Ce que l'IA fait mal :

  • Les conversions subtiles. À chaque portage de code d'un langage à un autre, elle ajoutait des "sécurités" qui changeaient le comportement. Il fallait relire chaque ligne.
  • Les APIs du navigateur. Plein écran, audio, contraintes de sécurité : elle tâtonnait, essayait, échouait, réessayait. Rarement du premier coup.
  • La cohérence entre sous-agents. Quand plusieurs instances de l'IA travaillaient en parallèle, elles pouvaient se contredire.
  • Les valeurs numériques précises. Pour les constantes hardware, il fallait souvent deux ou trois tentatives avant de tomber juste.
  • Les bugs profonds. Face au problème du son de Cadillacs and Dinosaurs, 12 heures de tâtonnement pour un bug que seule l'intuition humaine et un outil externe ont pu résoudre.
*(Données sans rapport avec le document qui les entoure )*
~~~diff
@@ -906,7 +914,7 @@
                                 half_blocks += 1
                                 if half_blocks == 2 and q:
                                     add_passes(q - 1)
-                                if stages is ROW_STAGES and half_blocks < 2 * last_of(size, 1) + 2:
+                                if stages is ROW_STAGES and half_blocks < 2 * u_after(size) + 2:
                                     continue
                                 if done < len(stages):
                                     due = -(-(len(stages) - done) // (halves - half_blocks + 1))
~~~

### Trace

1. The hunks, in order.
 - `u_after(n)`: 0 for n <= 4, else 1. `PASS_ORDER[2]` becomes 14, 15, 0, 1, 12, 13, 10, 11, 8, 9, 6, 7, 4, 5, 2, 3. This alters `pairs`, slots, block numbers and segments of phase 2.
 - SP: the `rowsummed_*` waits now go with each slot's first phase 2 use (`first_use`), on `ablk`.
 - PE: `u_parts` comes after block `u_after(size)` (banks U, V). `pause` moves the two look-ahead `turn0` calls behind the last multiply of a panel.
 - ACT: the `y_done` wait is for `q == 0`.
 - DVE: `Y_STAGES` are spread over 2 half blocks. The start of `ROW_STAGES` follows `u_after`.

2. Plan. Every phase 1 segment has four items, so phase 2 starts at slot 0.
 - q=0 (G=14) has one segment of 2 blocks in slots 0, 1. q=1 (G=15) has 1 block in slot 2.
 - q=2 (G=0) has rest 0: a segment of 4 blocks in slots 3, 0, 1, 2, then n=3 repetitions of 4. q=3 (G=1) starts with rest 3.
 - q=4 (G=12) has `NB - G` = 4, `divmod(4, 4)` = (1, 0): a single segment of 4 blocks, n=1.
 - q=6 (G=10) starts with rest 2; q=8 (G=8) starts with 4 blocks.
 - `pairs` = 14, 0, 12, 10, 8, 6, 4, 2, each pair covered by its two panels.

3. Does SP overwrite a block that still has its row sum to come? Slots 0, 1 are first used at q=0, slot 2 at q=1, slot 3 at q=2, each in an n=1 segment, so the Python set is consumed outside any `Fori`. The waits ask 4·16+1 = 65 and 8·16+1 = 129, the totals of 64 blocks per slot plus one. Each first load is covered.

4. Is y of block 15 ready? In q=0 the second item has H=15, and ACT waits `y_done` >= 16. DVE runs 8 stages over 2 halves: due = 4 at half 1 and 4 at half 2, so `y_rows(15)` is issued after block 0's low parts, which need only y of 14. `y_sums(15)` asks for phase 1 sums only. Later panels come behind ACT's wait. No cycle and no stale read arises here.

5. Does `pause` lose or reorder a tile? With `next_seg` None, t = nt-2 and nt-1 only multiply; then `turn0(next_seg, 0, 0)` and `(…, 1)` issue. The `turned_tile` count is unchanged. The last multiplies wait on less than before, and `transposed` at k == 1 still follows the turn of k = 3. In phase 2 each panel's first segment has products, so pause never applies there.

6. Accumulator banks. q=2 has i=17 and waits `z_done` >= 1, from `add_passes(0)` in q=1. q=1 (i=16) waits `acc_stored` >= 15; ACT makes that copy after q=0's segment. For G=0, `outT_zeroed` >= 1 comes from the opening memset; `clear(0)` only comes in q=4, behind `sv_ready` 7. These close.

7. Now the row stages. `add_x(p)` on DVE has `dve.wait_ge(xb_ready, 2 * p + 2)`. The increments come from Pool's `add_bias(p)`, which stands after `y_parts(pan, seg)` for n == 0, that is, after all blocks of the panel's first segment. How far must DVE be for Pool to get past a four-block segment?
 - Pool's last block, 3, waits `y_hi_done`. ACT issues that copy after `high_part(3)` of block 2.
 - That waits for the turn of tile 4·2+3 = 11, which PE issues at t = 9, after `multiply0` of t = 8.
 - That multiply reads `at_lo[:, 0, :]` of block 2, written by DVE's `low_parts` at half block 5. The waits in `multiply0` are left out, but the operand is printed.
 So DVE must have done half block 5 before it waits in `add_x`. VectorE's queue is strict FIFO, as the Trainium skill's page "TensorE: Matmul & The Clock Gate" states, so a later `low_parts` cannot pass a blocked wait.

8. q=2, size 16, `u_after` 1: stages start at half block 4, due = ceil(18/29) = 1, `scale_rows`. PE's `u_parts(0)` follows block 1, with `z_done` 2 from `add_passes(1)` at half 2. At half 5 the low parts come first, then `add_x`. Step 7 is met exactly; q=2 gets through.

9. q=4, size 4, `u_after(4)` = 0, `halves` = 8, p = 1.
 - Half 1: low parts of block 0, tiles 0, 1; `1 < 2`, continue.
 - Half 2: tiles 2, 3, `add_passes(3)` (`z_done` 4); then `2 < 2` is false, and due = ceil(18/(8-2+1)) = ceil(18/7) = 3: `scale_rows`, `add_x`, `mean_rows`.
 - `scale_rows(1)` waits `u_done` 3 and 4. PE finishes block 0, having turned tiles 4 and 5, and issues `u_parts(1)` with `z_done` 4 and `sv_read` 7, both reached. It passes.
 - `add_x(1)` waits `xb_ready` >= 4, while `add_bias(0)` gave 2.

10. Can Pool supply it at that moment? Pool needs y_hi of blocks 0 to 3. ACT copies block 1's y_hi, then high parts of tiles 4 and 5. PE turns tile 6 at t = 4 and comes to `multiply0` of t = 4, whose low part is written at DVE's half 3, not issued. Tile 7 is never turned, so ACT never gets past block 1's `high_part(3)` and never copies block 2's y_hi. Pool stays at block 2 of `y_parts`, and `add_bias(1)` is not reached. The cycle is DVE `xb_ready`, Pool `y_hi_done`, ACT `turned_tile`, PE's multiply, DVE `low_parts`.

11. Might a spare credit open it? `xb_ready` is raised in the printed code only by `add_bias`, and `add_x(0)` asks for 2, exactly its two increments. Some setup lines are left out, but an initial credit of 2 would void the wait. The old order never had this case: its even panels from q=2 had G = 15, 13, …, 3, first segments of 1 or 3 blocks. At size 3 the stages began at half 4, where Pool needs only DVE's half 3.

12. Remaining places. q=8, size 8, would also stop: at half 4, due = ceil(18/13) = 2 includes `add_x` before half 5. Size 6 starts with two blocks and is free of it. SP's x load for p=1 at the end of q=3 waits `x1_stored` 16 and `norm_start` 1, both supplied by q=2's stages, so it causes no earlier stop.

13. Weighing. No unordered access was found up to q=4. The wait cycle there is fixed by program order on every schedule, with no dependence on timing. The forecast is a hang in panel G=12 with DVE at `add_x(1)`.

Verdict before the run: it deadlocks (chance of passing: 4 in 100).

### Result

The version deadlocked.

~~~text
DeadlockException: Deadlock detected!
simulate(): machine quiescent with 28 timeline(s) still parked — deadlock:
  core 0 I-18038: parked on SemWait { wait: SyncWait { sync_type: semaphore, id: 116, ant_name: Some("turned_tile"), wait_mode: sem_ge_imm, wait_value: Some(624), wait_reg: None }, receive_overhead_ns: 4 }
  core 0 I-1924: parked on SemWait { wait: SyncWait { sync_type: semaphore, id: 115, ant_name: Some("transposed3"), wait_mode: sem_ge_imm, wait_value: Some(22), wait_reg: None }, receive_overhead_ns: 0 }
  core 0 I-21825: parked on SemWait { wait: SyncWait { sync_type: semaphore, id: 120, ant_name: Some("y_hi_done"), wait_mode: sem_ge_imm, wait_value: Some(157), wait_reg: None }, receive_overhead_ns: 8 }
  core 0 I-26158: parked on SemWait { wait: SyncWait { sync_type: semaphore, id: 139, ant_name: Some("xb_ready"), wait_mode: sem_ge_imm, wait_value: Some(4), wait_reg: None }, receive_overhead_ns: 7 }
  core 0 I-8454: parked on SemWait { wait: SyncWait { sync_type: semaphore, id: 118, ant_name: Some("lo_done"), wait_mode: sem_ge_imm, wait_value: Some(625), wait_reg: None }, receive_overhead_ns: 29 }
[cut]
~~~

La métaphore qui tient le mieux : l'IA est un développeur junior surpuissant. Elle code à une vitesse et un volume qu'aucun humain ne peut atteindre. Mais elle a besoin d'un senior pour piloter. Pour décider quand pivoter. Pour savoir quel outil utiliser face à un mur. Pour prioriser la qualité sur la quantité.

L'expertise humaine n'a pas été remplacée par l'IA sur ce projet. Elle a été amplifiée. Et c'est probablement la meilleure façon de décrire ce que le développement AI-native permet aujourd'hui : faire plus, plus vite, sans jamais relâcher l'exigence de qualité.

Treize jours pour un émulateur d'arcade complet. Pas parce que l'IA est magique. Parce qu'un développeur senior savait exactement quoi lui demander — et quand ne pas l'écouter.